Would the noble Lord explain one dictum that I understood him to lay down, rather to my surprise? I understood him to say that an appeal in a case of this kind from a magistrate would lie to a Court of Quarter Sessions without a jury.

EARL RUSSELL

Yes, without a jury.

LORD HARRIS

It makes a good deal of difference. Perhaps the noble Earl would explain how there can be an appeal to Quarter Sessions without a jury? My experience of Quarter Sessions is that there always is a jury.

THE LORD PRESIDENT OF THE COUNCIL (LORD PARMOOR)

My Lords, if I might reply—and I am speaking from an experience of nearly twenty-five years as Chairman of Quarter Sessions, and in the preceding twenty-five years my father was Chairman of Quarter Sessions—appeals of this kind would not come before a jury.

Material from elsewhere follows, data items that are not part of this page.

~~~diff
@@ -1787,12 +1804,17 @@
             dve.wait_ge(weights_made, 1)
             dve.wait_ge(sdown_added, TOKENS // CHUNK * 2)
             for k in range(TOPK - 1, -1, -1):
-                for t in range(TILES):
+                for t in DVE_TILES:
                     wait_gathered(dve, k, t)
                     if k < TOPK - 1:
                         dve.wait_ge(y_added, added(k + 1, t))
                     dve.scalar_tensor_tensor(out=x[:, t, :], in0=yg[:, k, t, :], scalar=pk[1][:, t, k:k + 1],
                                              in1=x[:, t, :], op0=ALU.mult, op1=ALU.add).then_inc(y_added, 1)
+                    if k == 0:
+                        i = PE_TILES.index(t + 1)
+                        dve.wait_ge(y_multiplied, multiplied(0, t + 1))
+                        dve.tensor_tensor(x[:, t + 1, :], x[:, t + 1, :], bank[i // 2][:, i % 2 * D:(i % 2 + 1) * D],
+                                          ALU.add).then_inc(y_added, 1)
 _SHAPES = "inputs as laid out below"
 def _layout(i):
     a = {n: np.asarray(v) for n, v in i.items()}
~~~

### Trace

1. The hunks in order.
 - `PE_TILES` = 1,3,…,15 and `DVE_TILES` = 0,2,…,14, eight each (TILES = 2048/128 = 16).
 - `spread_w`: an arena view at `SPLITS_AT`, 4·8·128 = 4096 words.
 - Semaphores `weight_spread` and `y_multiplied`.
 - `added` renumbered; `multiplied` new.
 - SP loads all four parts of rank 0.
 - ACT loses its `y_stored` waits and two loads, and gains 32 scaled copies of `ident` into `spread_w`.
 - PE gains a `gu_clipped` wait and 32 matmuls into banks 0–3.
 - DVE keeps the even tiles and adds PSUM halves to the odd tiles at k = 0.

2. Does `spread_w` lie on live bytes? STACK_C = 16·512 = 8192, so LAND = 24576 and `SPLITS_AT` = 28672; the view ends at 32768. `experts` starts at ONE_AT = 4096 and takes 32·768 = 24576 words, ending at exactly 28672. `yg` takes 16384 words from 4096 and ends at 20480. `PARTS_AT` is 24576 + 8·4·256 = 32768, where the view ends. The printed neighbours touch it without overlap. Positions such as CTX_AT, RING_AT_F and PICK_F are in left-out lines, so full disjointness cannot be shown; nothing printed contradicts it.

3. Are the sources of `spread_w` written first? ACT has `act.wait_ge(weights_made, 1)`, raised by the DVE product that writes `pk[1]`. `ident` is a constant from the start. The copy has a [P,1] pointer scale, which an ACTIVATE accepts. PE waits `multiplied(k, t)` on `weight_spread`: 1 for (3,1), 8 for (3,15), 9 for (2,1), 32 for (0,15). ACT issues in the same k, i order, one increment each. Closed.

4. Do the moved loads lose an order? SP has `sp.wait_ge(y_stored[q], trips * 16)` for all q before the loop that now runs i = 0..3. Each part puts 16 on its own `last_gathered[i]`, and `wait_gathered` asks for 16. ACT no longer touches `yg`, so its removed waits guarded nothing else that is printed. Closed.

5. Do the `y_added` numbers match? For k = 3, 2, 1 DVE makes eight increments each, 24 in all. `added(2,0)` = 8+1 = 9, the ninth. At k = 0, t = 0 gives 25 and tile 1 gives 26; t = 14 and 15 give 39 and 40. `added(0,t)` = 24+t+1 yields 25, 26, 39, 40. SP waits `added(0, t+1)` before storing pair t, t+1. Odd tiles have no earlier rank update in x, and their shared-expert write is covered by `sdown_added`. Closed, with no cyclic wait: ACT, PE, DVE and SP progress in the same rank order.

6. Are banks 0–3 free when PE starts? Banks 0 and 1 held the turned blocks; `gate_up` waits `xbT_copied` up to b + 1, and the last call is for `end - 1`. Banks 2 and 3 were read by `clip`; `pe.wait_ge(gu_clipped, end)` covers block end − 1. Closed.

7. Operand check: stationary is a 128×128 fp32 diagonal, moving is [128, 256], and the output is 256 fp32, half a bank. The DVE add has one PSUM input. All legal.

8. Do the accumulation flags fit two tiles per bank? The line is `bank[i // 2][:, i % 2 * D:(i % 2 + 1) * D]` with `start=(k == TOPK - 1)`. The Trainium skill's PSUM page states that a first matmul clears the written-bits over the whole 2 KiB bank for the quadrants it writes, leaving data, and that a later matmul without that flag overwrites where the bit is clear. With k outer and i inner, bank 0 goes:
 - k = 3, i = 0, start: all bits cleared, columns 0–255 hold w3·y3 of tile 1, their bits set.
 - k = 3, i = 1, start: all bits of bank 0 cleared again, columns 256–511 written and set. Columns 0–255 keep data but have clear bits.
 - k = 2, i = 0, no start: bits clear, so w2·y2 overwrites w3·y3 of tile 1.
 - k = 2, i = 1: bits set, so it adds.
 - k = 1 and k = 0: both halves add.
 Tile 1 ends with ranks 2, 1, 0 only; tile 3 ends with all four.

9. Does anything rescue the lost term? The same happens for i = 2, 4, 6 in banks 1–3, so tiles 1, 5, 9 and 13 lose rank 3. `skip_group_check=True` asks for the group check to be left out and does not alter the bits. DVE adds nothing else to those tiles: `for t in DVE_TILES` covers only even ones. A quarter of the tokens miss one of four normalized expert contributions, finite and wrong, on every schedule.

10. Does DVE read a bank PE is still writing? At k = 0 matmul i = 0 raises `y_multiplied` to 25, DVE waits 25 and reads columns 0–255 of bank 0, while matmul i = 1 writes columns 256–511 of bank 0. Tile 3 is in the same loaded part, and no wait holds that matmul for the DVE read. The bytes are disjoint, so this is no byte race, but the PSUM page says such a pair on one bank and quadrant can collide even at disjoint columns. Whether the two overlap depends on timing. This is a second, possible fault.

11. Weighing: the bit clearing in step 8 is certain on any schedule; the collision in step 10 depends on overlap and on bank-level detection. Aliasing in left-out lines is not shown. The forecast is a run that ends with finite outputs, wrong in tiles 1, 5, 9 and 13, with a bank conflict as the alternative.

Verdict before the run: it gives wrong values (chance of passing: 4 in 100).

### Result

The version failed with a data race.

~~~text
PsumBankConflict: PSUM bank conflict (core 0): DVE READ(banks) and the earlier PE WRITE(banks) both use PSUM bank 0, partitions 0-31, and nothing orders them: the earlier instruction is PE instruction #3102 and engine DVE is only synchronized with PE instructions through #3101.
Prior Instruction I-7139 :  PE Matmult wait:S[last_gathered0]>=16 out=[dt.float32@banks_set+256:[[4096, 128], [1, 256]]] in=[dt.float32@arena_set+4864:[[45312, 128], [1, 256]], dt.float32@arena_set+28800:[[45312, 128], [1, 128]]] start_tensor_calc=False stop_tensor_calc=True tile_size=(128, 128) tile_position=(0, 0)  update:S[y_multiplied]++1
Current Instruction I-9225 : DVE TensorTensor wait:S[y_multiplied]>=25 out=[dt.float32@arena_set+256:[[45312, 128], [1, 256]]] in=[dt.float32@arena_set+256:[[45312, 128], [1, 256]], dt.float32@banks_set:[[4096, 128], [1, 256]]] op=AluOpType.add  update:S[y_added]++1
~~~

They come before a Court of Quarter Sessions, which is the common court in which you have criminals who come from a court of summary jurisdiction.

I should like to say one or two words in answer to what was said by the noble Earl, Lord Balfour. This is, in effect, very largely a matter of legal procedure. The noble Lord, Lord Danesfort, laid it down that in his view no new offence was' created by the Bill, and that the change made is one of procedure only. Personally, I entirely agree with what has just been, said on this side of the House, that a change of procedure does, in truth and in substance, make a change of law in the 'conditions with which you are dealing in this Bill. The noble Earl asked whether it is true that under the law as it exists, the law of indictments, there was some special difficulty of bringing forward these cases of blasphemy or sedition, in order that they might be dealt with in the ordinary way by a Judge and jury. The answer, I think, is quite clear. If the noble Earl is right as regards what he called a difficulty in a case of this kind, this same difficulty applies to every single indictment of every crime and every criminal in this country.

THE EARL OF BALFOUR

That really is misrepresenting what I said. I mentioned these legal points merely to say that I was not qualified to deal with them. What I said was taken from the speech of my noble friend who introduced the Bill, and acquiesced in and accepted, as I understood, by the Lord Chancellor. I am the last man in the world to suggest to your Lordships' House any opinion on legal procedure.

LORD PARMOOR

So I understood, and from that point of view I was addressing myself to what was said by the noble Earl. He said frankly that what was really involved in this Bill was a question of legal principle and legal procedure, with which the noble Viscount on the Woolsack had already dealt. He said: "As regards these points I know nothing." I know that the noble Earl knows something about all points, but that is the attitude he took. It was on that basis that I was trying to influence his mind. Then he dealt with another point, the difference between teaching children and what he called general liberty of expression in matters of this kind. I want, if I can, to make quite clear the legal point. First of all, the suggestion that there is any difficulty in bringing matters of this kind, under our ordinary criminal jurisdiction, before a Judge and jury, has no foundation whatever. There is no more difficulty in 'bringing a case of this kind before a Judge and jury than there is in any other case which affects crime or criminate in this country. The suggestion that there was something special or exceptional in dealing with indictments in this class of case is really not warranted. It may be said that all our criminal jurisdiction in this country is faulty and clumsy. I do not believe it. But there is nothing faulty or clumsy as regards this kind of crime.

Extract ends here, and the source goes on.